# Homework Help: Fourier Series Problem

1. Mar 2, 2012

### TW Cantor

1. The problem statement, all variables and given/known data
f(t) is an odd, periodic function with period 1 and:

f(t) = -5.5 + 22*t2 for -0.5 ≤ t < 0

i) find the Fourier coefficient bn
ii) find the Fourier coefficient b5

2. Relevant equations
bn = (2/T) * ∫ f(t) *sin((2*n*∏*t)/T) dt between T/2 and -T/2

sin(n*∏) = 0 for all values of n
cos(n*∏) = 1 for even values of n
cos(n*∏) = -1 for odd values of n

3. The attempt at a solution

by integrating f(t)*sin((2*n*∏*t)/T) with respect to t i get:
-(11*sin(n*∏) - 11*n*∏*cos(n*∏))/(n^3 * ∏^3)

replacing the sin(n*∏) with 0 i get:
11*cos(n*∏))/(n^2 * ∏^2)

so this should be the solution to the first part of the question but when i put n into the equation as 5, i get the wrong answer. can anyone see where ive gone wrong?

2. Mar 2, 2012

### jbunniii

Can you show your intermediate steps when performing the integral?

In particular, I want to see what the bounds of the integral were and what expression you used for f(t).

Note that your function is only partly defined by this equation:

$f(t) = -5.5 + 22t^2$ for $-0.5 \leq t < 0$

This defines it on an interval of length 0.5. But the period is 1. So what is an equation for the function for the interval $0 < t < 0.5$? (You need to use the fact that the function is odd.)

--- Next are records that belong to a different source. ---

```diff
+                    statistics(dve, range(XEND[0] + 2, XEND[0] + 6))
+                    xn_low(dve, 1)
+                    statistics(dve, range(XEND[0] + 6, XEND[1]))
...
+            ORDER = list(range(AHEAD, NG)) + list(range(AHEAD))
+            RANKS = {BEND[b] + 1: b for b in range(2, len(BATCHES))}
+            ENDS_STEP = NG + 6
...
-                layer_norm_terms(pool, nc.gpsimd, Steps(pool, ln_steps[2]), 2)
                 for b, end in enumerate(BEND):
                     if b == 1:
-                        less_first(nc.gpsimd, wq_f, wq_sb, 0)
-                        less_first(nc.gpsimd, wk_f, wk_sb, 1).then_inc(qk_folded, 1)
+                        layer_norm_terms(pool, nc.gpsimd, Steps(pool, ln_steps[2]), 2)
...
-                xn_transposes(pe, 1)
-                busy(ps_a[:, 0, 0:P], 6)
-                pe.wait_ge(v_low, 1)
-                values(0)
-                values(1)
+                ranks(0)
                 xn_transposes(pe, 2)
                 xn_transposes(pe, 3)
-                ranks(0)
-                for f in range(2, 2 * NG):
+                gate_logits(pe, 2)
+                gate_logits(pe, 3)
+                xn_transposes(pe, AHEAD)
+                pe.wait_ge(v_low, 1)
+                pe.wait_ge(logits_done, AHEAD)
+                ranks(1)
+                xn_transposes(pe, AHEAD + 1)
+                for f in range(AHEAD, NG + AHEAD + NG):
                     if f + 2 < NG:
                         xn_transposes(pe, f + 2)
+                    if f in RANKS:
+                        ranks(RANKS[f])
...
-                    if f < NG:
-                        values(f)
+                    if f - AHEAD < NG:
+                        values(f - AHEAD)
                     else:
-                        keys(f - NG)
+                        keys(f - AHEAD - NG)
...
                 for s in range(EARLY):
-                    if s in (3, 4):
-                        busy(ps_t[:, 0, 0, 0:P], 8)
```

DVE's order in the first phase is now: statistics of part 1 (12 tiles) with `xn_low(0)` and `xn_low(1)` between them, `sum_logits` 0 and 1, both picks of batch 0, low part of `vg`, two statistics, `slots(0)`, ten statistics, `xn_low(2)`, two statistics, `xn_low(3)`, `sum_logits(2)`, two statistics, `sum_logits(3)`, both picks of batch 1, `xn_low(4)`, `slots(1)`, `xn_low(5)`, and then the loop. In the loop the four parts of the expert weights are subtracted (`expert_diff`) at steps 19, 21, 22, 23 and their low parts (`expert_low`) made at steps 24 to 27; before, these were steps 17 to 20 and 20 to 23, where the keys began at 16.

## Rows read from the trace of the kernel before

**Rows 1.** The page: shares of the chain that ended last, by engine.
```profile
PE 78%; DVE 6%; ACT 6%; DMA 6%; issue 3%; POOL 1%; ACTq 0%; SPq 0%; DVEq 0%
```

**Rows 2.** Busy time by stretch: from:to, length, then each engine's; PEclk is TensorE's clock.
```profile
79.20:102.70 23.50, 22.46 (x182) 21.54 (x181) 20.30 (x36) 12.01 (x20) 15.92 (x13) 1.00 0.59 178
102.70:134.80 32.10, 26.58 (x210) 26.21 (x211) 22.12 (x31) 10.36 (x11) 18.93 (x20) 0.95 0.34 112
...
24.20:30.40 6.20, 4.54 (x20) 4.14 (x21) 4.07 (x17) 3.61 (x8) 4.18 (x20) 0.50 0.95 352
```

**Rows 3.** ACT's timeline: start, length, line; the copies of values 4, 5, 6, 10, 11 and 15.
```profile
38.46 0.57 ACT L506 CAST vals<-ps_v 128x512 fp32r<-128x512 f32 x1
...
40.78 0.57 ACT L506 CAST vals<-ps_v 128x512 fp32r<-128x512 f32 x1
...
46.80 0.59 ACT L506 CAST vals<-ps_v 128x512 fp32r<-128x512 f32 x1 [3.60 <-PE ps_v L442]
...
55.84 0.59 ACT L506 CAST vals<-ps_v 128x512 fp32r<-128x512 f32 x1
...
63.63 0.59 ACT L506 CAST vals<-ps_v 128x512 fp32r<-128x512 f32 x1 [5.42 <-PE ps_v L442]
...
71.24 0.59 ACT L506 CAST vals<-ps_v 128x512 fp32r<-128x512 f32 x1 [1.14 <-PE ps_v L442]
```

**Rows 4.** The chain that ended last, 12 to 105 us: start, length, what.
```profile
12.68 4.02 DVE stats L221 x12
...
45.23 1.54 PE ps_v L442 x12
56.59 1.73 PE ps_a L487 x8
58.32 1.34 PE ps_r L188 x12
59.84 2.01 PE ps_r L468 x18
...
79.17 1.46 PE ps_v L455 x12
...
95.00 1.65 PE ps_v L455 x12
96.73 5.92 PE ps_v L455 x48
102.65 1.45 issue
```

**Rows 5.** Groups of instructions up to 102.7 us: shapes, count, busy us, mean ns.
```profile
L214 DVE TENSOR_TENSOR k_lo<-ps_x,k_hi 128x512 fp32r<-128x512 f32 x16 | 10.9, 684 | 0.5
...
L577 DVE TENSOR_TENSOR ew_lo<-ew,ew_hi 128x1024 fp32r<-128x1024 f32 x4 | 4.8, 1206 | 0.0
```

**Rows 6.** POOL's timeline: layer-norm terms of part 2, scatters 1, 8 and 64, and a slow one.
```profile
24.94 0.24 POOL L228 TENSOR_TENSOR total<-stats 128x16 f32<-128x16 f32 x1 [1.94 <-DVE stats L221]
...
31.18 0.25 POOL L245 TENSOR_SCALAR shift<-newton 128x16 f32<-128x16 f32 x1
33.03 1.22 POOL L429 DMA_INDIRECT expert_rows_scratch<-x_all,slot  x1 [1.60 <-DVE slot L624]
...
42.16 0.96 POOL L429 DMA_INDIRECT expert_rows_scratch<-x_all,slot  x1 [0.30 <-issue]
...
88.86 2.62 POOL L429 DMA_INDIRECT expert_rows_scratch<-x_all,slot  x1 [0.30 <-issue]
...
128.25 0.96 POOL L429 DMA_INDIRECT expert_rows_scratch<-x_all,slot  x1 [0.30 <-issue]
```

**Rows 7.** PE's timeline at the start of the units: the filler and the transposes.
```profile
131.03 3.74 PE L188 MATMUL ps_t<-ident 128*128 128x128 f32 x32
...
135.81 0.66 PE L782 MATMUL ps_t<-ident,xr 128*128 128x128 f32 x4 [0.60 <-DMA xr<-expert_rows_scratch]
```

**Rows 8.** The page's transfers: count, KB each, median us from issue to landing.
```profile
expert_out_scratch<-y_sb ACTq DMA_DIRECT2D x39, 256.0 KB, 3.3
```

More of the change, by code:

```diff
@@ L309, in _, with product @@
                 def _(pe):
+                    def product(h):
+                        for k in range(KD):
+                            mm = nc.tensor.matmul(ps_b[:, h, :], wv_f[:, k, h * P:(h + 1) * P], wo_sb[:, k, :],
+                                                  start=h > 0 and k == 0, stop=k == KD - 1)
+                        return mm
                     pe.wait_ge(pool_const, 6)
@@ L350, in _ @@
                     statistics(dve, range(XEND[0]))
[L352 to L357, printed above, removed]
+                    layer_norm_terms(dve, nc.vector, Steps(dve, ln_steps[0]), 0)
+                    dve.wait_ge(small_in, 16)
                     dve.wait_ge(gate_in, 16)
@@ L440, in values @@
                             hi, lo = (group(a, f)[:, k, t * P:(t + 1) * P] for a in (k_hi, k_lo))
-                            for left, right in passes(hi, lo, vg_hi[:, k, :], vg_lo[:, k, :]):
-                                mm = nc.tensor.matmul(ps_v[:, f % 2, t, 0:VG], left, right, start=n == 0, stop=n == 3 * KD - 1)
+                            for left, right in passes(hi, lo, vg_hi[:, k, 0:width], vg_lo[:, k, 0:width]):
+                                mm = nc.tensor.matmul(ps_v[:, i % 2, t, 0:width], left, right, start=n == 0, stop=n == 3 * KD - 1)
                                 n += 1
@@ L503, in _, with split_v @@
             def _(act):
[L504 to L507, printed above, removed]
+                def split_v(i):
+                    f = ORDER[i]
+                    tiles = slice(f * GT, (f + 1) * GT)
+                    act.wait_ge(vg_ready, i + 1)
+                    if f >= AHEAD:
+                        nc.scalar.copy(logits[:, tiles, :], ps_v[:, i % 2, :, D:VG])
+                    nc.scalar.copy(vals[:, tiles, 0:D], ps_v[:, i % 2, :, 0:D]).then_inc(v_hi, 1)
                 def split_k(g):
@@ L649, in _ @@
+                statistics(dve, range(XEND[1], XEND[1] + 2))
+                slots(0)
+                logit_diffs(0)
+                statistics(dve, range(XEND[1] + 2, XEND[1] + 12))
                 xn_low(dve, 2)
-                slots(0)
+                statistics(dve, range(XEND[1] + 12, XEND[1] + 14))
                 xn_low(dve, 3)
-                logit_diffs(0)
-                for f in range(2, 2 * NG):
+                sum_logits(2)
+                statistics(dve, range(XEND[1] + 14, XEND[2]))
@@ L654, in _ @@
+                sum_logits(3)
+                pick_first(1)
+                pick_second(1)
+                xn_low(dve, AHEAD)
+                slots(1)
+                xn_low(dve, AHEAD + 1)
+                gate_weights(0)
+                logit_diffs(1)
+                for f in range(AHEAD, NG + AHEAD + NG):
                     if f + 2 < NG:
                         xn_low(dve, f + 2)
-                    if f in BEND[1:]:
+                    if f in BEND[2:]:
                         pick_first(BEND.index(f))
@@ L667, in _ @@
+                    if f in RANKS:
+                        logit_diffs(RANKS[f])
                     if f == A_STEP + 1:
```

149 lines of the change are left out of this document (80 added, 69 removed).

P.S. It won't make any difference when integrating, but what does the oddness of the function imply that f(0) must be?

3. Mar 2, 2012

### TW Cantor

well im not really sure what to use as the bounds for the integral... i got confused when it said the period was 1 but the function is only true between -0.5 < t < 0. i know since its odd its asymettric about the vertical axis and since its periodic it might have something to do with that? i could use the equation f(-t) = -f(t) maybe?

4. Mar 2, 2012

### jbunniii

Yes, f(-t) = -f(t) is the defining characteristic of an odd function. Try using that to define what f(t) must be for 0 < t < 0.5.

5. Mar 2, 2012

### TW Cantor

so for 0 < t < 0.5, f(t) = 5.5 - 22*t^2 ?

then do i add the integral of:
f(t)*cos((2*pi*n*t)/T) dt between -0.5 < t < 0
and -f(t)*cos((2*pi*n*t)/T) dt between 0 < t < 0.5

because wont that just equal zero?

6. Mar 2, 2012

### TW Cantor

how would you integrate for this problem?

7. Mar 2, 2012

### LCKurtz

You use the half range formulas for the coefficients. Since f(t) is odd you know an = 0 for all n. The half range formula for $b_n$ for a function of period $2p$, which should be in your text, is$$b_n =\frac 2 p\int_0^p f(t)\sin(\frac{n\pi t}{p})\,dt$$

8. Mar 2, 2012

### jbunniii

Yes, that's right. The cosine terms are all even, and their coefficients will all be zero for an odd function.

9. Mar 2, 2012

### TW Cantor

ahh! ive been using sin instead of cos! i cant believe i did that.

so ive integrated
2/T ∫ f(t)*sin(n*π*t/T) dt between 0.5 and 0

and i get:
(22*cos(pi*n) - 11*n^2 *pi^2 + 22*n*pi*sin(n*pi) -22)/(2*(n^3 * pi^3))

since ive integrated for only half the period and between 0 < t < 0.5 i have to multiply by -2 to get it into the full period and between -0.5 < t < 0 right? and then i can replace sin(n*pi) and cos(n*pi)?

10. Mar 2, 2012

### jbunniii

I didn't check whether you calculated the integral correctly, but your method looks correct now.

11. Mar 2, 2012

### TW Cantor

yeah im getting the right answer now :-) thanks for your help!